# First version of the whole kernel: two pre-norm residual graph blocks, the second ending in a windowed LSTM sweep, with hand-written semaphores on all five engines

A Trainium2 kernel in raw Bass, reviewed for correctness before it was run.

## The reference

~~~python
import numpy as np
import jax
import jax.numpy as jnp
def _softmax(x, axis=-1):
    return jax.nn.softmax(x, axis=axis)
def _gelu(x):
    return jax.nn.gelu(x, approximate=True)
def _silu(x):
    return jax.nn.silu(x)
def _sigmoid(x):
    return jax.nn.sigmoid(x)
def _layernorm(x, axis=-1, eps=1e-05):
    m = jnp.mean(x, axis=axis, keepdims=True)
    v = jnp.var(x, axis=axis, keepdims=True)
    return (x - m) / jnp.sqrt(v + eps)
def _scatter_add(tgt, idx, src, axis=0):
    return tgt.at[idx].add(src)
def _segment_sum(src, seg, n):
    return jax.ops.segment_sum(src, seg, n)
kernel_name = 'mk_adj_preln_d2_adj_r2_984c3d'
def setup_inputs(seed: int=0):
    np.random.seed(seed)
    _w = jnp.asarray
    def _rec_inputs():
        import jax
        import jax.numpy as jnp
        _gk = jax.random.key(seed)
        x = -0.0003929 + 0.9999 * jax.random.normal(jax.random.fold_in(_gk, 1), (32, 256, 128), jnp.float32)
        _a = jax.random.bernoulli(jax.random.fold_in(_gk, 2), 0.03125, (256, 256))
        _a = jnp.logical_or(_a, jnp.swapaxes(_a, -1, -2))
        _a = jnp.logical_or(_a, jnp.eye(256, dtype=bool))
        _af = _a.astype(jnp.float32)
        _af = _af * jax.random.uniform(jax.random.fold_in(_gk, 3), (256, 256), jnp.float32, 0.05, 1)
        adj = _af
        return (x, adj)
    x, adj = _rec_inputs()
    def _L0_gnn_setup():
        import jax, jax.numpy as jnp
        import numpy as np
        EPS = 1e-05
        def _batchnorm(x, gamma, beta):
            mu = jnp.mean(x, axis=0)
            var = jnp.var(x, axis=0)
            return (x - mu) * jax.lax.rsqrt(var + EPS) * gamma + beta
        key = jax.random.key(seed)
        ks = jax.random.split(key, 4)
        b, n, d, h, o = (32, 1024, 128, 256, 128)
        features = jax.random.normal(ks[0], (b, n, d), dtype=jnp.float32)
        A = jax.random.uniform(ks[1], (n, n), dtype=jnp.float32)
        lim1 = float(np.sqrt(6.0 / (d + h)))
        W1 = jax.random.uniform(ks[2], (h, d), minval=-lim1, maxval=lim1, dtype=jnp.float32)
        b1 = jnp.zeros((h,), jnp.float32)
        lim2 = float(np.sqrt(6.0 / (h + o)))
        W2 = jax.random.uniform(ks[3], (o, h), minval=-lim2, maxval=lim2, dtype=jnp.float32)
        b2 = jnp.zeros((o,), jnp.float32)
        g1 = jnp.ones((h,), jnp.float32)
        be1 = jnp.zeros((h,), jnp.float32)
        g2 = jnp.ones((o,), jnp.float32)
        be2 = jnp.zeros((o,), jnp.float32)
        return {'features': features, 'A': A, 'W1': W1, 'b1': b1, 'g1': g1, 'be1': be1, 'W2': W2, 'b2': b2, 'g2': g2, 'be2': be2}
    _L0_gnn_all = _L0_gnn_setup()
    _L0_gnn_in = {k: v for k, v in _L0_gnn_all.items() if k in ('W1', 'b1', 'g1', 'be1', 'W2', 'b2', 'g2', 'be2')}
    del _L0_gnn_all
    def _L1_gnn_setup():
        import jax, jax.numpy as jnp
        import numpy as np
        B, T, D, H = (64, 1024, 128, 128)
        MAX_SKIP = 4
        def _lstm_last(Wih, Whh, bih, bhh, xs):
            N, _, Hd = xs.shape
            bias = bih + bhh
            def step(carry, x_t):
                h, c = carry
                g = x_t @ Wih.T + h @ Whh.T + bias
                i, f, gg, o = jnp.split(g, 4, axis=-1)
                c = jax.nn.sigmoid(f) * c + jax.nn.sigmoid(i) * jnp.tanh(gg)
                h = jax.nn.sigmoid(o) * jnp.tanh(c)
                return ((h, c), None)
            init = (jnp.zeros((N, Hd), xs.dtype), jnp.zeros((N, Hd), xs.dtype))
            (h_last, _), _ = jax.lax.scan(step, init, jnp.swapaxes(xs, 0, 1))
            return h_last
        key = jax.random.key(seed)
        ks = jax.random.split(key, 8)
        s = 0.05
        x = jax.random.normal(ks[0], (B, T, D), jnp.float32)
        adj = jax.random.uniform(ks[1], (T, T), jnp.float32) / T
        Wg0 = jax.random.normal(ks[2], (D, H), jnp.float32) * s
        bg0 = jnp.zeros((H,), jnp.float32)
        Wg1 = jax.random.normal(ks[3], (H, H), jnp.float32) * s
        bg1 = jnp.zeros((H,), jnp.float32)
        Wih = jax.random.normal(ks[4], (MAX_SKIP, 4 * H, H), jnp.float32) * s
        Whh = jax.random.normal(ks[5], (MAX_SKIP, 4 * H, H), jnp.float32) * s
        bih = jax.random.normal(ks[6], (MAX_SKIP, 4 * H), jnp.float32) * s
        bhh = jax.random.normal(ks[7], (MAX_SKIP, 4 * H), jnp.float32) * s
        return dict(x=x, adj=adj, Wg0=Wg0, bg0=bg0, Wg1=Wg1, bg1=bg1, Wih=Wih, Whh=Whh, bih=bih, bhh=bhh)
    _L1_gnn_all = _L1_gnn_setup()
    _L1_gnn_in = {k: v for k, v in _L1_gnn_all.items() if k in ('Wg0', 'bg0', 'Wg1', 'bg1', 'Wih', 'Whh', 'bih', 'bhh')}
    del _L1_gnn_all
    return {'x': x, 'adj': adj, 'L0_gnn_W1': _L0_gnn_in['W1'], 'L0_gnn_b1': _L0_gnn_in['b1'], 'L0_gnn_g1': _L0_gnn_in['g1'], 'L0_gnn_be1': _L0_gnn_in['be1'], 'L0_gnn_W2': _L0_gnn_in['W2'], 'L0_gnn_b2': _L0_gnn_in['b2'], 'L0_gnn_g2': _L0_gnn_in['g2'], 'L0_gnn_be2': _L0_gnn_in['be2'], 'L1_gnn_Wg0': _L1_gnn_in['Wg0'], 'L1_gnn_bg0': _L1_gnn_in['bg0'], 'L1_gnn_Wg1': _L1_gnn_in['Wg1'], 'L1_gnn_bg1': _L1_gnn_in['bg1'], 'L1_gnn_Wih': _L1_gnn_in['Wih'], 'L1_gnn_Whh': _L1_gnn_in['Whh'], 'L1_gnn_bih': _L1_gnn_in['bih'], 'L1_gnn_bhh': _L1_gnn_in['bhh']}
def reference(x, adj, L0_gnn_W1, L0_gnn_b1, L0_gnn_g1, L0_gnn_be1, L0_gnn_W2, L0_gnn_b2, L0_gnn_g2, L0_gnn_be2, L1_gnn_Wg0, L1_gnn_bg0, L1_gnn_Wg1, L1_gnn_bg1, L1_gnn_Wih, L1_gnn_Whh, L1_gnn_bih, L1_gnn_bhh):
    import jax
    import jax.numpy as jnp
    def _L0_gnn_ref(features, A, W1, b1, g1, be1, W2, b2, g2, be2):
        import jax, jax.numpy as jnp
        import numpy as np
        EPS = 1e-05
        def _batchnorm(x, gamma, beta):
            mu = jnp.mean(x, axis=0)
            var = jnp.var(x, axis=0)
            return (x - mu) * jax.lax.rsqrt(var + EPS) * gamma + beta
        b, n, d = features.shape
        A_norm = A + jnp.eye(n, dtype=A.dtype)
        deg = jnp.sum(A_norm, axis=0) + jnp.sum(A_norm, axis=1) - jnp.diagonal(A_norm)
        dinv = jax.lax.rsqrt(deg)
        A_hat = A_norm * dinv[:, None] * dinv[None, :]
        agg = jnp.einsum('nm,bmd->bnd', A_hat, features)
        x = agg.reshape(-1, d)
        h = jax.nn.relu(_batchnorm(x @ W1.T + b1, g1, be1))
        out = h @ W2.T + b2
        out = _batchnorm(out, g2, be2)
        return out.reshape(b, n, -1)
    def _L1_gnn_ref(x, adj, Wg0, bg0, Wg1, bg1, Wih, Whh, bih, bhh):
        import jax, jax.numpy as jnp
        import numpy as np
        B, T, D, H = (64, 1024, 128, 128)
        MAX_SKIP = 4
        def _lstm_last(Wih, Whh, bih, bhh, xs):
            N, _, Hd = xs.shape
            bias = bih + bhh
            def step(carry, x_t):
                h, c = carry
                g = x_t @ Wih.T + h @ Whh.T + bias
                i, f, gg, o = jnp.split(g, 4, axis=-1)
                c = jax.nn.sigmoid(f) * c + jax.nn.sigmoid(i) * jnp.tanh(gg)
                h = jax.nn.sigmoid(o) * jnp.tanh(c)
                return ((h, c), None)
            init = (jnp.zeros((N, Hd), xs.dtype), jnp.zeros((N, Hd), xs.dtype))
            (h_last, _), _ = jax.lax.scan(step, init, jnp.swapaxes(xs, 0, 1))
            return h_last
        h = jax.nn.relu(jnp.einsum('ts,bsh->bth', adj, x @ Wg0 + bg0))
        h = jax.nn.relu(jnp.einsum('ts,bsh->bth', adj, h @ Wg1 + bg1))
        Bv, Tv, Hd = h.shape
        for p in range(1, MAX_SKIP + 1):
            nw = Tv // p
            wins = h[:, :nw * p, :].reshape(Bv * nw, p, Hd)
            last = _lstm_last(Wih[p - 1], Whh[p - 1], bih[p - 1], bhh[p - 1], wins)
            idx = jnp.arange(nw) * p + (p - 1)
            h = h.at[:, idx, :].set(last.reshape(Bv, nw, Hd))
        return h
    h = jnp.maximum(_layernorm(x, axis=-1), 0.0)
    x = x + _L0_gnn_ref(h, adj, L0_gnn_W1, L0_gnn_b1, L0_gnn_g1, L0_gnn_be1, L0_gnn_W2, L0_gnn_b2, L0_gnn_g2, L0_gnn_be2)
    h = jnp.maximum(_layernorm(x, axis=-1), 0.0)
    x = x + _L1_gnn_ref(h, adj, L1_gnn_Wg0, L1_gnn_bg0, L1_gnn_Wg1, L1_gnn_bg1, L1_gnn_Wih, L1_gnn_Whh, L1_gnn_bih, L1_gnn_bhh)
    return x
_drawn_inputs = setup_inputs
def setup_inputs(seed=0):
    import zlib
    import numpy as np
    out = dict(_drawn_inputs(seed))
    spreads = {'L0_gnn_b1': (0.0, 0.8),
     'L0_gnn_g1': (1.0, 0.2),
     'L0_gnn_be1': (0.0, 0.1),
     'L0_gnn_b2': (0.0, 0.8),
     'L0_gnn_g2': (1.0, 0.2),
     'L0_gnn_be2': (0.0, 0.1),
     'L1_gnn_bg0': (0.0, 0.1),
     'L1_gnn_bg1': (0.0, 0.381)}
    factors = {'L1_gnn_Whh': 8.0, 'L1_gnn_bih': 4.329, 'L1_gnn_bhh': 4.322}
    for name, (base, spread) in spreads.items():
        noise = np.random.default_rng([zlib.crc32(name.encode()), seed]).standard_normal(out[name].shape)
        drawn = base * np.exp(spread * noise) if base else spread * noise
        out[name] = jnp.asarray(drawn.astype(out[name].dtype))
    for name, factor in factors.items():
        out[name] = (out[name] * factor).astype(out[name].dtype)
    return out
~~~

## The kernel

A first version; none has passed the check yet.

+ + + + + + +

PROBLEM TO SOLVE
In which lines of the records does the word "ones" appear? Copy each of them.

RESPONSE
        g1 = jnp.ones((h,), jnp.float32)
        g2 = jnp.ones((o,), jnp.float32)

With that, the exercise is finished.